# Your instructions
Every line of the entries below that mentions "scores" is to be copied out.

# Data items
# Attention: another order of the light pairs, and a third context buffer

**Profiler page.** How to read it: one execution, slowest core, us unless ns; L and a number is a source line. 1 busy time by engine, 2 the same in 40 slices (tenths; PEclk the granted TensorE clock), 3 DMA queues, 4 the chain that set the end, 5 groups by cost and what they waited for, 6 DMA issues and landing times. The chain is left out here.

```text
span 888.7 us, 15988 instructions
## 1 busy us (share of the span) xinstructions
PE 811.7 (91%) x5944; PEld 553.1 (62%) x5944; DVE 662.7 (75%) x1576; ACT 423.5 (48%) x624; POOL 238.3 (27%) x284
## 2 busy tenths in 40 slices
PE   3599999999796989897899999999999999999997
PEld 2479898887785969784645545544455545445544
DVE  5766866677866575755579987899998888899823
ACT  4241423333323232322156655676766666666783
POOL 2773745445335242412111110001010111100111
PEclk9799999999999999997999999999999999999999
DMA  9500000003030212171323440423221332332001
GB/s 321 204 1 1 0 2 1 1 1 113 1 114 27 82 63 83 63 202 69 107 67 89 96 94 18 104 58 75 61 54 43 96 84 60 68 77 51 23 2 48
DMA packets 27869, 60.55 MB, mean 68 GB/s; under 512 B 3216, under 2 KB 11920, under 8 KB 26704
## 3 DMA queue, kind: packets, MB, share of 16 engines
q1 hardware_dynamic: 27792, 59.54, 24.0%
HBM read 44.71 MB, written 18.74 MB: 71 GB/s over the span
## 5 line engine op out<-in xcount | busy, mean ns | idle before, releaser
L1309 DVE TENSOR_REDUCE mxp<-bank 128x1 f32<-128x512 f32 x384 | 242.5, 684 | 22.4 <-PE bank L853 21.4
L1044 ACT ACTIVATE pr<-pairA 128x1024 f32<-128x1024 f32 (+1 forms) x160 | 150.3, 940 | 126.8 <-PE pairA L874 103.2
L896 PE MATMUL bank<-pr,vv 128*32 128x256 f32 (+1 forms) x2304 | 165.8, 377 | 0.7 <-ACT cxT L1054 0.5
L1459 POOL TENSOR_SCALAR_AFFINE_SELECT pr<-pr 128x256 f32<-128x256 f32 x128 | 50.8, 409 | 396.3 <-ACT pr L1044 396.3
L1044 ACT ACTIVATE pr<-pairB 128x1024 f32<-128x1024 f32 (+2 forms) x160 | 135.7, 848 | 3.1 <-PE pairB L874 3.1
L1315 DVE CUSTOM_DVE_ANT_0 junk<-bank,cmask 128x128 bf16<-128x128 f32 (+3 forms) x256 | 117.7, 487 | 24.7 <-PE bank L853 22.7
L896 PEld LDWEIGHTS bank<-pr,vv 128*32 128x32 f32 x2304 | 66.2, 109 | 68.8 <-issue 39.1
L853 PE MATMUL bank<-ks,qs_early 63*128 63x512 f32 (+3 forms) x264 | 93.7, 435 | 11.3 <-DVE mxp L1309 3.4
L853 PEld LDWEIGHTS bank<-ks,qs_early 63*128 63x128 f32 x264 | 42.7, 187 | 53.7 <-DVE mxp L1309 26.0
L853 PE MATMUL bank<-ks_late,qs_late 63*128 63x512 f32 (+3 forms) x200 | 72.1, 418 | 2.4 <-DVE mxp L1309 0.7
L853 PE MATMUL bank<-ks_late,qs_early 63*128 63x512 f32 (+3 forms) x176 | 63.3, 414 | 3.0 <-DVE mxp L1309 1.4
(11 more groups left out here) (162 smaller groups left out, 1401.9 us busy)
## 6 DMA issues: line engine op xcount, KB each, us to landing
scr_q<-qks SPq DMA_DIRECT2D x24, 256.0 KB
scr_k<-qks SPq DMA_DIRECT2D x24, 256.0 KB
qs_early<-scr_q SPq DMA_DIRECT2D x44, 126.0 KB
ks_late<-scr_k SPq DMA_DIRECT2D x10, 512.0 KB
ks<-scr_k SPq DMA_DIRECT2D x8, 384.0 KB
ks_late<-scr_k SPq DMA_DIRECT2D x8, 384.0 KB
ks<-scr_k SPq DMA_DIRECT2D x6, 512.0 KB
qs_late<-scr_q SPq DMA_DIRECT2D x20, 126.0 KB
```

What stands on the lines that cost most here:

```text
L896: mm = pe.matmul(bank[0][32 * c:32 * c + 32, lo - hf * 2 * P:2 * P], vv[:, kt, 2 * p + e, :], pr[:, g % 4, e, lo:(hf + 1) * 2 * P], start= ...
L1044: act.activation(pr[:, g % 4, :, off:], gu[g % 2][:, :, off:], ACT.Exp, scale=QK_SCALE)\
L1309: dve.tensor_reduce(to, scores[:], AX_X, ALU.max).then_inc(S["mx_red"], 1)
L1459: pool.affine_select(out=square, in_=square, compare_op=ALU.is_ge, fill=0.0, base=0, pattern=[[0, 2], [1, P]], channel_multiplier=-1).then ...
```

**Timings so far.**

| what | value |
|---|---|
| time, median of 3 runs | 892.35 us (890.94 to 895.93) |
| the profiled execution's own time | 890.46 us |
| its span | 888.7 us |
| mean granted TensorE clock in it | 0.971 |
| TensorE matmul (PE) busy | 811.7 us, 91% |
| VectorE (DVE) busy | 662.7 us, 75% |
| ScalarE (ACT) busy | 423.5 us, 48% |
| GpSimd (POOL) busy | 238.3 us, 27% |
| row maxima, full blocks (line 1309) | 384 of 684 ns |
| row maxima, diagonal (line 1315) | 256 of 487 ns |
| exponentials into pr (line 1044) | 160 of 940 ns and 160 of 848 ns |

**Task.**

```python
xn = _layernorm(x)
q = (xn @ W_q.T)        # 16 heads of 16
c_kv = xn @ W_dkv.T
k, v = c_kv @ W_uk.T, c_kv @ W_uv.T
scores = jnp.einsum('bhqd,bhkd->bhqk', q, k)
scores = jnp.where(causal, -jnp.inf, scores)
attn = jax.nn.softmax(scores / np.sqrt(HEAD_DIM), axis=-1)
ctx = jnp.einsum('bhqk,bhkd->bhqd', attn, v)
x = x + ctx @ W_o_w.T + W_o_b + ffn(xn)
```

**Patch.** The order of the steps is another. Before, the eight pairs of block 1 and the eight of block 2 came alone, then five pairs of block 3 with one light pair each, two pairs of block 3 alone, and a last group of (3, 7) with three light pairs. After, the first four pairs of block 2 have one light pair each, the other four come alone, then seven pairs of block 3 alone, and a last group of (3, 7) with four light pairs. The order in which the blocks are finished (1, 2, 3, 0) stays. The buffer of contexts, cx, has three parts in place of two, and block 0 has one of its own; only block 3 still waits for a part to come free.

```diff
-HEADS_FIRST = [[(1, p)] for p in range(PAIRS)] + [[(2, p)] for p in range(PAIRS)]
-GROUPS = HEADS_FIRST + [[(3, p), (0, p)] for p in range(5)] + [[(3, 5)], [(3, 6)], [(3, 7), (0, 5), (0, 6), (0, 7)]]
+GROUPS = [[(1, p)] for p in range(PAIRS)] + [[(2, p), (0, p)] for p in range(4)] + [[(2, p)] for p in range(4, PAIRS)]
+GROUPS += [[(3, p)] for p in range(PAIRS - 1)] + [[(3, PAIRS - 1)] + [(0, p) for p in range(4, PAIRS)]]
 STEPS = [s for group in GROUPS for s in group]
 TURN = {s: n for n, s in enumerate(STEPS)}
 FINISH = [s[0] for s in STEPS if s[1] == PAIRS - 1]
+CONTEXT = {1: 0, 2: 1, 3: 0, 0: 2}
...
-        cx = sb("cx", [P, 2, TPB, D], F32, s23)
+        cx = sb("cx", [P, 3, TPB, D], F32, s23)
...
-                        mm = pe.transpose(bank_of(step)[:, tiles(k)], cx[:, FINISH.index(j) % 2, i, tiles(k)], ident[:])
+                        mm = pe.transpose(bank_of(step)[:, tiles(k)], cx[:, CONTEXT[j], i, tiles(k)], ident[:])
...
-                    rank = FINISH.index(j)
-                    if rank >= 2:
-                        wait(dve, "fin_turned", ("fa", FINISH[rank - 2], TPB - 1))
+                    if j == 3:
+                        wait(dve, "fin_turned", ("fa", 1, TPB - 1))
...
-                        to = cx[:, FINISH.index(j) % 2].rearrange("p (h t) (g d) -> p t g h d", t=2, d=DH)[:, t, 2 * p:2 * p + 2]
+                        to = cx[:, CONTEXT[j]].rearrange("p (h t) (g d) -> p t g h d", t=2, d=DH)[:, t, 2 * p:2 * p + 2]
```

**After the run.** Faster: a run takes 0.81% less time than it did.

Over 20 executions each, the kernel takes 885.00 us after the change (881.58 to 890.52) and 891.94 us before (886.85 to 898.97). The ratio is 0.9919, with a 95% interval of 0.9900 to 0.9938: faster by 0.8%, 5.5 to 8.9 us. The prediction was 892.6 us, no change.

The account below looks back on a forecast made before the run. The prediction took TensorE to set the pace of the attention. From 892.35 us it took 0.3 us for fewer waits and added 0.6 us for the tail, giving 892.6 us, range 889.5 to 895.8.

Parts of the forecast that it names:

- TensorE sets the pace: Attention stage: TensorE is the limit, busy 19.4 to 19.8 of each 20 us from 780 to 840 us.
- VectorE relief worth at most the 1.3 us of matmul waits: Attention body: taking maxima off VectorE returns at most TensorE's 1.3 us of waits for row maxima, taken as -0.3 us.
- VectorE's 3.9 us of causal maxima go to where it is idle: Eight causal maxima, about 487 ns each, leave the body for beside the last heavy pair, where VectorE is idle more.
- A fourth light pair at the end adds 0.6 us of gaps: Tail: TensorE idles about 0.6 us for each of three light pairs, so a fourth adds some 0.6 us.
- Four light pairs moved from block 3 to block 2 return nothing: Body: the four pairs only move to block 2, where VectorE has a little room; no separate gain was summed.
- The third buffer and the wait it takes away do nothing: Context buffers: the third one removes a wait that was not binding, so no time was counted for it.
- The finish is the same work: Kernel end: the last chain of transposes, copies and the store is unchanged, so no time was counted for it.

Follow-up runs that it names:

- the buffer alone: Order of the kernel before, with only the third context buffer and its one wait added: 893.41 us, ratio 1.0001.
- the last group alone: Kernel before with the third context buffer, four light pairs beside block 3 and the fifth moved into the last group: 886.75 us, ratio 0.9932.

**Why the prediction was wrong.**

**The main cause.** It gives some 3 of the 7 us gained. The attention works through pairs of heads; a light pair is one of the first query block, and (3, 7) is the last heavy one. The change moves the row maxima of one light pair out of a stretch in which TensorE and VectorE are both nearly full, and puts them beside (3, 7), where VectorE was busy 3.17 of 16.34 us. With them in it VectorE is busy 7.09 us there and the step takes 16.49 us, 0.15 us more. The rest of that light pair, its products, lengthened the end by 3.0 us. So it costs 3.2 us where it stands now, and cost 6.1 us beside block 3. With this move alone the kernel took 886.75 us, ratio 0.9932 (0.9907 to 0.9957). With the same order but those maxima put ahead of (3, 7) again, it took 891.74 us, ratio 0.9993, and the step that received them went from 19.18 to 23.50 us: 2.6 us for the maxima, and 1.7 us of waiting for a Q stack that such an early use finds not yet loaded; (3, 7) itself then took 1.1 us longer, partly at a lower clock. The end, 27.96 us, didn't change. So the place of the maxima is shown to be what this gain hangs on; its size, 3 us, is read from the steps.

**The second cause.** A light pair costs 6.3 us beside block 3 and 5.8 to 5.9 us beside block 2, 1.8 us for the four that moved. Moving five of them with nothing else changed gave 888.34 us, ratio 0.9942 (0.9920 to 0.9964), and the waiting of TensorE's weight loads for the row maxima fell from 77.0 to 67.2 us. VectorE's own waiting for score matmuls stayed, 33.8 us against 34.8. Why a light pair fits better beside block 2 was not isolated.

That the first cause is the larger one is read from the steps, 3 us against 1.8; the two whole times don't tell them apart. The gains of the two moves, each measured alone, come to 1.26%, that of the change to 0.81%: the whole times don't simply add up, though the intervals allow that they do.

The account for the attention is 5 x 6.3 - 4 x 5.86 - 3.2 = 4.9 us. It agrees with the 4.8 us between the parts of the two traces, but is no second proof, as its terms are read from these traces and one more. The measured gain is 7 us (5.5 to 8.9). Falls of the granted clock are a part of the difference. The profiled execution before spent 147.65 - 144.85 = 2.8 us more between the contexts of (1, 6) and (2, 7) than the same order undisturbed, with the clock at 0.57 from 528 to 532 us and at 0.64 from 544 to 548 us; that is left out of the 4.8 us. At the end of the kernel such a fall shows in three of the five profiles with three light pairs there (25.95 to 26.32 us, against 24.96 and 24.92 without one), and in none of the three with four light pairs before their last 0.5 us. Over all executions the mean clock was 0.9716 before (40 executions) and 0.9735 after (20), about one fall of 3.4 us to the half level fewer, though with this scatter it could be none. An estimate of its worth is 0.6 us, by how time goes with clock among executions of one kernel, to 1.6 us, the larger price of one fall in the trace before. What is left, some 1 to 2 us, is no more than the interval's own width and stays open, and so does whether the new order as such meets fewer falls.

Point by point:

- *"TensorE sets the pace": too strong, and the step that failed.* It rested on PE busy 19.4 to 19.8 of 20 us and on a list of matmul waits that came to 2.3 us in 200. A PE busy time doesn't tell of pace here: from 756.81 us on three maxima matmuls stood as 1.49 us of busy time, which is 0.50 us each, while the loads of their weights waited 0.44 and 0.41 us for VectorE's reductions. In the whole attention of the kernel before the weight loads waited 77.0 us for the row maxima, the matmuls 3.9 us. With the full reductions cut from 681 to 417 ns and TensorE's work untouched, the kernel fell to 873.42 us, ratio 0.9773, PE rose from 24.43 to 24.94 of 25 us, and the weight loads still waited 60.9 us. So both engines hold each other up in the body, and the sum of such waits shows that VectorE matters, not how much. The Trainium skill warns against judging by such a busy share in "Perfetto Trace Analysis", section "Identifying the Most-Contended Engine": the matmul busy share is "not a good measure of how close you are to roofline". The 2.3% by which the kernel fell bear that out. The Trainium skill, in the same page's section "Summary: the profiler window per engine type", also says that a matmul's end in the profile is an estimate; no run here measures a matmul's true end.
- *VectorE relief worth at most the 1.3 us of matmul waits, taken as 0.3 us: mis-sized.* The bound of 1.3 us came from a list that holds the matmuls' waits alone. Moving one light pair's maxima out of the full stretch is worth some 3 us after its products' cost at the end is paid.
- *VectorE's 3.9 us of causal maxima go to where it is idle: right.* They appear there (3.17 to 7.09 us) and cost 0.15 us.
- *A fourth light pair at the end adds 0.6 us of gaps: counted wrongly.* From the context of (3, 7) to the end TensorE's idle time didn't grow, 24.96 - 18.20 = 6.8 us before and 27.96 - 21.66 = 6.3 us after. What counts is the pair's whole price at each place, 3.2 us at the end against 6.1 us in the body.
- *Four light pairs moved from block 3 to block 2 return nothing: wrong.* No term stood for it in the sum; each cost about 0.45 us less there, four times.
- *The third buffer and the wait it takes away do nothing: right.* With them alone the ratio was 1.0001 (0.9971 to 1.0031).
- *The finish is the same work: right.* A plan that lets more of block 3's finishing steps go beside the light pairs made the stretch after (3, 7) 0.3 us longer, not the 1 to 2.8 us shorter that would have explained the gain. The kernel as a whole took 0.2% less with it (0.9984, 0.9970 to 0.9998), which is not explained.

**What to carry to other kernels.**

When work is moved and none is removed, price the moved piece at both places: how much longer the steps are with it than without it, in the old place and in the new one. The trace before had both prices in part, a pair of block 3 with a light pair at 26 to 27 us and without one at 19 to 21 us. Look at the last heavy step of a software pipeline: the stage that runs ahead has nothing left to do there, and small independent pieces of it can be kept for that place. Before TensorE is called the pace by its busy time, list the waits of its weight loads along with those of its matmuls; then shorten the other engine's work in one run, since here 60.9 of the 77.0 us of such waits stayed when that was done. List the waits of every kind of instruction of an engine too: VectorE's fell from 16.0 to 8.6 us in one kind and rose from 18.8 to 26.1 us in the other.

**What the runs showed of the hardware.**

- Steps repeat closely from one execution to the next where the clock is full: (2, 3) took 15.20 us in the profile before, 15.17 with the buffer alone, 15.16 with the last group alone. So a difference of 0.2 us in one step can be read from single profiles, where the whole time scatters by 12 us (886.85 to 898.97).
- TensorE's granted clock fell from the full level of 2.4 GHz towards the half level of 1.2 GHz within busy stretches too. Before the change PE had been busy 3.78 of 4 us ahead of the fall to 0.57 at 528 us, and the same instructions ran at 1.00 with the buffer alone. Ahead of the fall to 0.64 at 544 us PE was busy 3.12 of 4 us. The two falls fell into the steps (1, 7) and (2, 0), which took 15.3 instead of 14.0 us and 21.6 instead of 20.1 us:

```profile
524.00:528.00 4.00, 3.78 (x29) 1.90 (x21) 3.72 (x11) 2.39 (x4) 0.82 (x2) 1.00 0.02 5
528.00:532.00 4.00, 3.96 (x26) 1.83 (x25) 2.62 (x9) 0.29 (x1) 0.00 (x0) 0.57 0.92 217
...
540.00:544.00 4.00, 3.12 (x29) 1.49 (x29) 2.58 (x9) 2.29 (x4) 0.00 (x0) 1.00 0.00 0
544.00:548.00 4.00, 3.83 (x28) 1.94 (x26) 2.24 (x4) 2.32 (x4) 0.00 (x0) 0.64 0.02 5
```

# Reply
L1309: dve.tensor_reduce(to, scores[:], AX_X, ALU.max).then_inc(S["mx_red"], 1)
scores = jnp.einsum('bhqd,bhkd->bhqk', q, k)
scores = jnp.where(causal, -jnp.inf, scores)
attn = jax.nn.softmax(scores / np.sqrt(HEAD_DIM), axis=-1)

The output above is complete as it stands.